• [WORK REQUEST] Figure out the number of lines in the data that hold the string "seed". Reply with that figure only.

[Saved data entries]
===
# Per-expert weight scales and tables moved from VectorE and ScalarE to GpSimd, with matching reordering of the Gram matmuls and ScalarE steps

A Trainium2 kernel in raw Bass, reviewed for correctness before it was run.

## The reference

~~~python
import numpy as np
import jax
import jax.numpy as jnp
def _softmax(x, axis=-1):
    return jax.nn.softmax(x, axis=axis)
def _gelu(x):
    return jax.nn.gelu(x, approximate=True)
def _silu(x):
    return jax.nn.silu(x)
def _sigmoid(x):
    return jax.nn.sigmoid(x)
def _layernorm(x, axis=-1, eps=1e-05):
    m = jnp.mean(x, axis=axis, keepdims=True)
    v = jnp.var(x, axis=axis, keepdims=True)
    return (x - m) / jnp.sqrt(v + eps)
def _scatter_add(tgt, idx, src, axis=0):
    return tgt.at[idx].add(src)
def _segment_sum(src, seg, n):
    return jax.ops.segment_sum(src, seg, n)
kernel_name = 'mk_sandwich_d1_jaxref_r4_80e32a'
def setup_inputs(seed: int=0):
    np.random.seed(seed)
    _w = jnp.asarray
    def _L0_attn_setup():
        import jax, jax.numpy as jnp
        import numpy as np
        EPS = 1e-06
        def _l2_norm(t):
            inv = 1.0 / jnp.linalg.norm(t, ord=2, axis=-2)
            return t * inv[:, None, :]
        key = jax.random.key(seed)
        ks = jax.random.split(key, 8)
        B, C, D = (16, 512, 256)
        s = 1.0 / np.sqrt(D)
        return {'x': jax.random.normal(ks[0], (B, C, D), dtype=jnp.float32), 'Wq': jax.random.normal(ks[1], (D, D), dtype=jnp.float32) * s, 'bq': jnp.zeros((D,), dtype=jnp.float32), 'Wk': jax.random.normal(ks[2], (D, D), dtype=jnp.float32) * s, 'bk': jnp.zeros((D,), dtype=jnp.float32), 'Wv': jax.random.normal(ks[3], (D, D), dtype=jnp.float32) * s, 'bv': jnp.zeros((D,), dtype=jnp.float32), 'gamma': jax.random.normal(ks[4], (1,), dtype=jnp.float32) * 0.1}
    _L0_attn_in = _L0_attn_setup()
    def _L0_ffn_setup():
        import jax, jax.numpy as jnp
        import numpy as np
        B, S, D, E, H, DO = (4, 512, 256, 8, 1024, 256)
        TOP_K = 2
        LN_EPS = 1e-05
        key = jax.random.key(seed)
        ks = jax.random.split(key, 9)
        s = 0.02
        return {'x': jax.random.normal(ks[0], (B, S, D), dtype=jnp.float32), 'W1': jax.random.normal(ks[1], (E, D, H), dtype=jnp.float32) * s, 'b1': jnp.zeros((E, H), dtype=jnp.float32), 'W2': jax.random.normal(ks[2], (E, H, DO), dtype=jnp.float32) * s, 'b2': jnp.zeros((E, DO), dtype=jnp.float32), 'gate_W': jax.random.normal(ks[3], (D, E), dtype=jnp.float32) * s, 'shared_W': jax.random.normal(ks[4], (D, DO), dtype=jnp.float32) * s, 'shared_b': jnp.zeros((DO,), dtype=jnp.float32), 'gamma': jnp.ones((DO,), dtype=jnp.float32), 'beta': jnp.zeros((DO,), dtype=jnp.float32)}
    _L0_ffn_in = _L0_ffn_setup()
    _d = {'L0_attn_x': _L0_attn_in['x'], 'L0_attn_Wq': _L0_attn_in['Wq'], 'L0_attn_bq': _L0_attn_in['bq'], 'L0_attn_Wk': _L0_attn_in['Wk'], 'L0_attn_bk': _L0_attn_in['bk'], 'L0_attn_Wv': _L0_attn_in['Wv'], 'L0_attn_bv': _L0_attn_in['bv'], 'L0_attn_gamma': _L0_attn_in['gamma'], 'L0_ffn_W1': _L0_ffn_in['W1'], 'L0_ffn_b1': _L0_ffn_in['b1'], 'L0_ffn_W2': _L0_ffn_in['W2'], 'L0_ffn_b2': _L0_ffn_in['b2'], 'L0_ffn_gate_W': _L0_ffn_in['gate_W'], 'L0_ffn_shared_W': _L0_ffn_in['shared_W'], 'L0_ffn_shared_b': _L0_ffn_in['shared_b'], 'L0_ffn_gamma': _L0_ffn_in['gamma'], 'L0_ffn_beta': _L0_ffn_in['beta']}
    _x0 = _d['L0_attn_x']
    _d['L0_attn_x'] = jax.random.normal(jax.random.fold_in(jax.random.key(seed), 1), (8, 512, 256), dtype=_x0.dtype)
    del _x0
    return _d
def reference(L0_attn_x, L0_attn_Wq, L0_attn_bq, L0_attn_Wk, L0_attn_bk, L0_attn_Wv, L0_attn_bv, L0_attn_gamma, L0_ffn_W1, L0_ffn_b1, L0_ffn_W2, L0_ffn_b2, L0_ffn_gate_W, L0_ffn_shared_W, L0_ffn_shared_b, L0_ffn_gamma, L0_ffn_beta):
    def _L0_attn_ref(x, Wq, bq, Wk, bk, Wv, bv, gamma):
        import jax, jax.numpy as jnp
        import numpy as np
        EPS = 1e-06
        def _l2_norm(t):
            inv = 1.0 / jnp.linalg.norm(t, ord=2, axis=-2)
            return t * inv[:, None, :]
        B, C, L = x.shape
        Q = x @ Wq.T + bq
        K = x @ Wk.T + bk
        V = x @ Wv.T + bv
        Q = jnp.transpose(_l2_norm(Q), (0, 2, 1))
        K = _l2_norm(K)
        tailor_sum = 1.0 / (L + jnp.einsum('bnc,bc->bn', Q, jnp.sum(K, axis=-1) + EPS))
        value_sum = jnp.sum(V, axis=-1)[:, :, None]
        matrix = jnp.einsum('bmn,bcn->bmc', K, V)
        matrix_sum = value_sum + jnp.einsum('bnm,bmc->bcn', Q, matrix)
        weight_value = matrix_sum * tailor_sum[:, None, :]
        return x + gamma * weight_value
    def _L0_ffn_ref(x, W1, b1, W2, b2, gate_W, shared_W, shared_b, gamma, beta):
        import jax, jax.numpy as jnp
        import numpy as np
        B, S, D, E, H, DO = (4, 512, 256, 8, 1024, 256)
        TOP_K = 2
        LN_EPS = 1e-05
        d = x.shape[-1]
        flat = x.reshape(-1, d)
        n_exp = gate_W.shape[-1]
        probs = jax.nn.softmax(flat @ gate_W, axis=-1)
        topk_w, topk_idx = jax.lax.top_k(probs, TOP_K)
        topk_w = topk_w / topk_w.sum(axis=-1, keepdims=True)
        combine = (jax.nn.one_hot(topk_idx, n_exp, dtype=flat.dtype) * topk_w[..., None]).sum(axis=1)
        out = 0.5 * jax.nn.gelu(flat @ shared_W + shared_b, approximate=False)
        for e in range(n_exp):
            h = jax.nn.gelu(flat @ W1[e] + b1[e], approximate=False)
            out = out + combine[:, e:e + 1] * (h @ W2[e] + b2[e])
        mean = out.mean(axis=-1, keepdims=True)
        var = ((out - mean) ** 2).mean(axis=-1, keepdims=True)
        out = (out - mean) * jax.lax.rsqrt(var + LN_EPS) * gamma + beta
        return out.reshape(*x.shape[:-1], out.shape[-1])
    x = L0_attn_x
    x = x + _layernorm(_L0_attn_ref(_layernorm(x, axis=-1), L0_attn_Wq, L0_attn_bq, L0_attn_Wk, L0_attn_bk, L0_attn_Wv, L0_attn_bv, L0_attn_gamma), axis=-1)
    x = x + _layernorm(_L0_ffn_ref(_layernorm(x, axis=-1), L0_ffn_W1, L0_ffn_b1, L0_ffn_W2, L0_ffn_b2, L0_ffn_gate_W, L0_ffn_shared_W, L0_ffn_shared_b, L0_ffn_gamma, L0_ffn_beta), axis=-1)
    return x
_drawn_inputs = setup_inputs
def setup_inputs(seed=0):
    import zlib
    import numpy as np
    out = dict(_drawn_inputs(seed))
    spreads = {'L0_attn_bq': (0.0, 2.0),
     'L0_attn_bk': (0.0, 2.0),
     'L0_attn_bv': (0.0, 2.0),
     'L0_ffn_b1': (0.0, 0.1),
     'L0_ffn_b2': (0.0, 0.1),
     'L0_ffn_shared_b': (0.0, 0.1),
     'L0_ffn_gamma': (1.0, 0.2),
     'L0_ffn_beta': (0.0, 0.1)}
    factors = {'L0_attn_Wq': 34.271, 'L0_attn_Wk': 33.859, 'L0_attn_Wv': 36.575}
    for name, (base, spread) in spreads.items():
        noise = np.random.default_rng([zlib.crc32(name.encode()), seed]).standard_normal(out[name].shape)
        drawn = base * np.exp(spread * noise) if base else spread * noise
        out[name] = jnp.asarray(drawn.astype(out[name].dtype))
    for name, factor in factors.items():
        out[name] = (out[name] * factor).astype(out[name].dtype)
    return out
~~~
===
• [OUTPUT OF THE TASK] 8